Important notes from the Charter of Principles:


The World Social Forum is a plural, diversified, non-confessional, non-governmental and non-party context that, in a decentralized fashion, interrelates organizations and movements engaged in concrete action at levels from the local to the international to built another world.


The meetings of the World Social Forum do not deliberate on behalf of the World Social Forum as a body. No-one, therefore, will be authorized, on behalf of any of the editions of the Forum, to express positions claiming to be those of all its participants.


IN FULL:

World Social Forum Charter of Principles
The committee of Brazilian organizations that conceived of, and organized, the first World Social Forum, held in Porto Alegre from January 25th to 30th, 2001, after evaluating the results of that Forum and the expectations it raised, consider it necessary and legitimate to draw up a Charter of Principles to guide the continued pursuit of that initiative.

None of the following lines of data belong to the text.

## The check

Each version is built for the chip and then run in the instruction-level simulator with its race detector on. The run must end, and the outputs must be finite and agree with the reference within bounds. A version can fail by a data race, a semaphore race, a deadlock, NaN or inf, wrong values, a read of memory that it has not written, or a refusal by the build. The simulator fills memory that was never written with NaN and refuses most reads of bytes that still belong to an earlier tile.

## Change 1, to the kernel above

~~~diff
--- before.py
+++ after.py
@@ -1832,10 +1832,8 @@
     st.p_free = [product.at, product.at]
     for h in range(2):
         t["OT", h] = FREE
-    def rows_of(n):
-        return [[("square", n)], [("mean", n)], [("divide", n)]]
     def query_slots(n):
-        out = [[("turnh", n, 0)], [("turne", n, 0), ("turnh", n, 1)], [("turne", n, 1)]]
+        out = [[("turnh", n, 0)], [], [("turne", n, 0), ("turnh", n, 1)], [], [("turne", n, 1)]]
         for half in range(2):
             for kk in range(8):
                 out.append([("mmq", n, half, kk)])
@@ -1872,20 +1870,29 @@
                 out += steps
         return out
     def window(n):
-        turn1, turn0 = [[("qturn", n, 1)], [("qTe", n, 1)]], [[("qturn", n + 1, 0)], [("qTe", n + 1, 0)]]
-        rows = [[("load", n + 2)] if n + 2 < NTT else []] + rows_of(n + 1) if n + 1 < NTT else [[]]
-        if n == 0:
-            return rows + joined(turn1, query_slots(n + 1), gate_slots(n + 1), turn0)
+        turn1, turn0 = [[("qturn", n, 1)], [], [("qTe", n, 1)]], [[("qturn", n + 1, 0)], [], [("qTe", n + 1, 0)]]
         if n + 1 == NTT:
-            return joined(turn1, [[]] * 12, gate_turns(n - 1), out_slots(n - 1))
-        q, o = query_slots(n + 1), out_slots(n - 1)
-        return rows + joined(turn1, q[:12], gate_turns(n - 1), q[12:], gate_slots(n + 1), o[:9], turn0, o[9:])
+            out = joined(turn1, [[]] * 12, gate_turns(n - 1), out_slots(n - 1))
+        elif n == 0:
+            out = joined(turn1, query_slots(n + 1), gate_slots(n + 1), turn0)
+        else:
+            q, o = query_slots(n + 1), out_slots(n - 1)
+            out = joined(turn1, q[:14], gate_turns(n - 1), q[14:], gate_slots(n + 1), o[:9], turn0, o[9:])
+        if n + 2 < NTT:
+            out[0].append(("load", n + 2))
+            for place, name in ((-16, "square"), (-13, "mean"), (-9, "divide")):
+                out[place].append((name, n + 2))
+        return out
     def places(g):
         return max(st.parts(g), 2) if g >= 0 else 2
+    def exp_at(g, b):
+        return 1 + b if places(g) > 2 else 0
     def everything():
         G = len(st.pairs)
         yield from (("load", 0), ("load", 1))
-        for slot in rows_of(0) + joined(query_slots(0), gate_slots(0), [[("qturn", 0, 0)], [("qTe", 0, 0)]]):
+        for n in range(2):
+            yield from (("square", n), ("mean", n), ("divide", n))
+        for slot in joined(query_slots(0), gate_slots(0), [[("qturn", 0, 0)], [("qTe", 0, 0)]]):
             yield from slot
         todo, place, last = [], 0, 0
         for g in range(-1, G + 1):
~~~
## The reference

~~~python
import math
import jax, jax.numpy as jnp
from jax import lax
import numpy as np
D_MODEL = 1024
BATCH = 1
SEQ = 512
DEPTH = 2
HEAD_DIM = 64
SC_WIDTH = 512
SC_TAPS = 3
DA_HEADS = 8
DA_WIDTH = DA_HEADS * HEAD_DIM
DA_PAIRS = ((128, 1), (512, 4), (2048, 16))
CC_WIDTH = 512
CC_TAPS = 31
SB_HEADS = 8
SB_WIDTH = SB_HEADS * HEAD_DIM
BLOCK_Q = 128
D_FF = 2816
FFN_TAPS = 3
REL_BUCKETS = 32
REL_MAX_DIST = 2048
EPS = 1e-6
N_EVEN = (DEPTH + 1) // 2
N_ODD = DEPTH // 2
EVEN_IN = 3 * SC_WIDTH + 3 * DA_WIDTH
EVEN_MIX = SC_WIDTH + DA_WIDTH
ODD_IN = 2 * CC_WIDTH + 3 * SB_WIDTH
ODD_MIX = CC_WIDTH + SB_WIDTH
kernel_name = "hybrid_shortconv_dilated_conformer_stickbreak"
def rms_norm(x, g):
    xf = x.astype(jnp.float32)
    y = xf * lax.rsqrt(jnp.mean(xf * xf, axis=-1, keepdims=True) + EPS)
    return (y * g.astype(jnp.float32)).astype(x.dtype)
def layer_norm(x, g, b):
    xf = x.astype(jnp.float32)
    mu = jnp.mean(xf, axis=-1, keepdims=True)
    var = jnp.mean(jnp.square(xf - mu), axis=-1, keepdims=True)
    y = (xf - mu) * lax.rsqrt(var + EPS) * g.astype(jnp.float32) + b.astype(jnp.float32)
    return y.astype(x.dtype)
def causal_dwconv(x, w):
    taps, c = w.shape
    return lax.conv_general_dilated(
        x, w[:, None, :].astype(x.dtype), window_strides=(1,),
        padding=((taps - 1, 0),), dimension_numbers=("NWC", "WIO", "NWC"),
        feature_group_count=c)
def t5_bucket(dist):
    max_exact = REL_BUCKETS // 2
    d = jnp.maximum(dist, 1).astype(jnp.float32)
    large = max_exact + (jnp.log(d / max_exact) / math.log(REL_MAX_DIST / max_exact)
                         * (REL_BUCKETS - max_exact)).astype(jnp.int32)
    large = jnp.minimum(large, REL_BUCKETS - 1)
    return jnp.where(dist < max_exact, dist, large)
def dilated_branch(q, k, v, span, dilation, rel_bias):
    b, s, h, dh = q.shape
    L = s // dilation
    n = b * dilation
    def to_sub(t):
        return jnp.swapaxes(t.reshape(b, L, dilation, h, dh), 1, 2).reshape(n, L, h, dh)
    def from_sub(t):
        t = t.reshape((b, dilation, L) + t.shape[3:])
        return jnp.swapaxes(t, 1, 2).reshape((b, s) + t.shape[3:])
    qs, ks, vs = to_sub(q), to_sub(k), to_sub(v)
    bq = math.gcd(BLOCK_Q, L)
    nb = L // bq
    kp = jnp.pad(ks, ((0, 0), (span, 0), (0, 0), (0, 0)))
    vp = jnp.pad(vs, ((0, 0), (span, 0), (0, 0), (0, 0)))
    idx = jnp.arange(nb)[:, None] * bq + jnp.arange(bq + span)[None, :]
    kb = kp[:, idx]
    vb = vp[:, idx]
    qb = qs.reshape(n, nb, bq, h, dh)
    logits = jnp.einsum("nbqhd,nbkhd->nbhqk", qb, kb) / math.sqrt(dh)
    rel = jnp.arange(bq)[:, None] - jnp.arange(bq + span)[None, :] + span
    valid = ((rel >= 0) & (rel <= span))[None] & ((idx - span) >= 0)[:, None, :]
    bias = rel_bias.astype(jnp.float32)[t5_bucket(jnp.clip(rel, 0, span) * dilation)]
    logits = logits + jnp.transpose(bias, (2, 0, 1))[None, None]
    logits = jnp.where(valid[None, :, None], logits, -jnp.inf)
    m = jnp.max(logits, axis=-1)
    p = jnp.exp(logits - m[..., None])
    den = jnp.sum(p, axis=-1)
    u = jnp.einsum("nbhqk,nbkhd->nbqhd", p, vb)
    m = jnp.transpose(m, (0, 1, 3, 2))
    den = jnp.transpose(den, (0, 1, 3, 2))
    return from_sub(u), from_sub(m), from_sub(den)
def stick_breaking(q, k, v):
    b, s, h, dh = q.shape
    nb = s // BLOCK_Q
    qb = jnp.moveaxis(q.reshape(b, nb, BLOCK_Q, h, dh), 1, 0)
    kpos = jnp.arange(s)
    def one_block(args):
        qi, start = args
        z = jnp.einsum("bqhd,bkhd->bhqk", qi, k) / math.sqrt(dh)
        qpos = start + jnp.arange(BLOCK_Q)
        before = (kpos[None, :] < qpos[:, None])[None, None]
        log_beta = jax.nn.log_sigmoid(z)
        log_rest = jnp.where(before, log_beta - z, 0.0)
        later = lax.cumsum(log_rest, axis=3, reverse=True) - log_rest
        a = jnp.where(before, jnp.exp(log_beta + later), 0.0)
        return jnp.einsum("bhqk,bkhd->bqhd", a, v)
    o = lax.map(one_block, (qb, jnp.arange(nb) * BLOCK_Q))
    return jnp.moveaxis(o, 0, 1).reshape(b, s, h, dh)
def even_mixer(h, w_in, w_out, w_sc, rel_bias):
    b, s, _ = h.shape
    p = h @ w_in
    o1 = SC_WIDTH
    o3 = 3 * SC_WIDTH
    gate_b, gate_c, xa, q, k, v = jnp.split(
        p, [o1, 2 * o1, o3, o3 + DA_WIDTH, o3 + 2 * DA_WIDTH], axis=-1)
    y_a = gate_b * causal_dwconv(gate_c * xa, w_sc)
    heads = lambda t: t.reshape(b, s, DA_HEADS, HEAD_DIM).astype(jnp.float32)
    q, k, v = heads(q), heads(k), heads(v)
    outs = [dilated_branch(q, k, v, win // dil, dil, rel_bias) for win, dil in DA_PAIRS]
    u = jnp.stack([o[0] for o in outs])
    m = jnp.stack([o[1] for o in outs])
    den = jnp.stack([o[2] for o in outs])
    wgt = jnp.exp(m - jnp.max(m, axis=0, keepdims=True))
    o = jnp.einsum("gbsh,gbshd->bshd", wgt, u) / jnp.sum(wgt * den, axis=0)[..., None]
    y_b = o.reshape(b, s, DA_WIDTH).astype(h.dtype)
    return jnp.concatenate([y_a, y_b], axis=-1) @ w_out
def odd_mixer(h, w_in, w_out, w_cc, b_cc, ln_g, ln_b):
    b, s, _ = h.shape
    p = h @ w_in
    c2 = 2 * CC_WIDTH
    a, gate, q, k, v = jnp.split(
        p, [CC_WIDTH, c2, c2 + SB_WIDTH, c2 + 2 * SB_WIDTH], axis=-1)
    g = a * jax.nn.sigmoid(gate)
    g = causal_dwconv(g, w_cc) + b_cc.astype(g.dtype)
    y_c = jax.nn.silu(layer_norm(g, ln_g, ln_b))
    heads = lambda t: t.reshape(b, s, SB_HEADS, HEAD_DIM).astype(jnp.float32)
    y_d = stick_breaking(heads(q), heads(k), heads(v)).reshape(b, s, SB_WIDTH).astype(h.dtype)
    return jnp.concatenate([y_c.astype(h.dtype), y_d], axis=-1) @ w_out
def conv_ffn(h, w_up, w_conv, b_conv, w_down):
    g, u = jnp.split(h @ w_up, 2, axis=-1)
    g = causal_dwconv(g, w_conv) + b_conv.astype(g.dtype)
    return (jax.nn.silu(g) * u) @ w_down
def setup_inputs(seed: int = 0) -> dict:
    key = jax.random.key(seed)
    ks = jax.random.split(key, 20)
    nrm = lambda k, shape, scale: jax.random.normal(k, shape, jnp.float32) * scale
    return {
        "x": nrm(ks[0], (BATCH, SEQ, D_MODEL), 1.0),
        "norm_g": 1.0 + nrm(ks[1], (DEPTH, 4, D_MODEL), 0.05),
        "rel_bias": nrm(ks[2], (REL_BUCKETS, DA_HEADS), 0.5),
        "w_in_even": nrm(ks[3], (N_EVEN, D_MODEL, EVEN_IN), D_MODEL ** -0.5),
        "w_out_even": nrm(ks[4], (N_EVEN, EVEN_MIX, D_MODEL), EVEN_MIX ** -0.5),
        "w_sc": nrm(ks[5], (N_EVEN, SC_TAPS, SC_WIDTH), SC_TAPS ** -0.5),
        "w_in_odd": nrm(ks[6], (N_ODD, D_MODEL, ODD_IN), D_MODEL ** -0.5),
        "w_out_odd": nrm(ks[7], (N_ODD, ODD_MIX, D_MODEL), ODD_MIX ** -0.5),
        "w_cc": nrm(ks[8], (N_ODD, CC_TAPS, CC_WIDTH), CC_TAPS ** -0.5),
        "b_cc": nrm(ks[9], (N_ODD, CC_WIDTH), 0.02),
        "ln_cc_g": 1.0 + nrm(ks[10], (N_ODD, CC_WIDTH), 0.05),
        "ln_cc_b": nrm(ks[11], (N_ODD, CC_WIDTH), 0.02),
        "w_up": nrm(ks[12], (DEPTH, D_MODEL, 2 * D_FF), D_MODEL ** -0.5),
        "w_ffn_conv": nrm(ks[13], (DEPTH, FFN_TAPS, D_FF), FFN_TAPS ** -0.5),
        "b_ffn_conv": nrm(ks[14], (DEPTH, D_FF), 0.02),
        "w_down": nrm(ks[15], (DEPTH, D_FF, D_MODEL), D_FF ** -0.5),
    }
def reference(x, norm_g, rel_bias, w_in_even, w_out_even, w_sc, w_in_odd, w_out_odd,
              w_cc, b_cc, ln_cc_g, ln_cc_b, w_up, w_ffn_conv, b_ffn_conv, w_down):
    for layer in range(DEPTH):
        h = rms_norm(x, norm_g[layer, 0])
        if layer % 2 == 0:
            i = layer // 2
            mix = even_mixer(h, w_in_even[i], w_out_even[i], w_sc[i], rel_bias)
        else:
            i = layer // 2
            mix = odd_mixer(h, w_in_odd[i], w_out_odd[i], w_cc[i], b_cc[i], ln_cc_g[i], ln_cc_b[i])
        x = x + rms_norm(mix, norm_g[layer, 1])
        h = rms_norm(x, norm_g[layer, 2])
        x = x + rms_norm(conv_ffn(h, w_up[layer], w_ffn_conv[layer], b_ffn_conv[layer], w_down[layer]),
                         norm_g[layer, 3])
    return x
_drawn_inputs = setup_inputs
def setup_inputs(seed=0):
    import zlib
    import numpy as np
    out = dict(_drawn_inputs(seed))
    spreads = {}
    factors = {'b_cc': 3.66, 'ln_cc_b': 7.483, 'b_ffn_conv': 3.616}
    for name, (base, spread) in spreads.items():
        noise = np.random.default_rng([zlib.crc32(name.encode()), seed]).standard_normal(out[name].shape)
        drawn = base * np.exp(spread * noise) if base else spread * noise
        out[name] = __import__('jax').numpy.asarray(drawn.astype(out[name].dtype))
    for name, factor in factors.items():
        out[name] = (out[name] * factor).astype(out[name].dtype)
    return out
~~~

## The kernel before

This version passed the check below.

While the principles contained in this Charter - to be respected by all those who wish to take part in the process and to organize new editions of the World Social Forum - are a consolidation of the decisions that presided over the holding of the Porto Alegre Forum and ensured its success, they extend the reach of those decisions and define orientations that flow from their logic.

1) The World Social Forum is an open meeting place for reflective thinking, democratic debate of ideas, formulation of proposals, free exchange of experiences and interlinking for effective action, by groups and movements of civil society that are opposed to neoliberalism and to domination of the world by capital and any form of imperialism, and are committed to building a planetary society directed towards fruitful relationships among Mankind and between it and the Earth.

2) The World Social Forum at Porto Alegre was an event localized in time and place. From now on, in the certainty proclaimed at Porto Alegre that "another world is possible", it becomes a permanent process of seeking and building alternatives, which cannot be reduced to the events supporting it.

3) The World Social Forum is a world process. All the meetings that are held as part of this process have an international dimension.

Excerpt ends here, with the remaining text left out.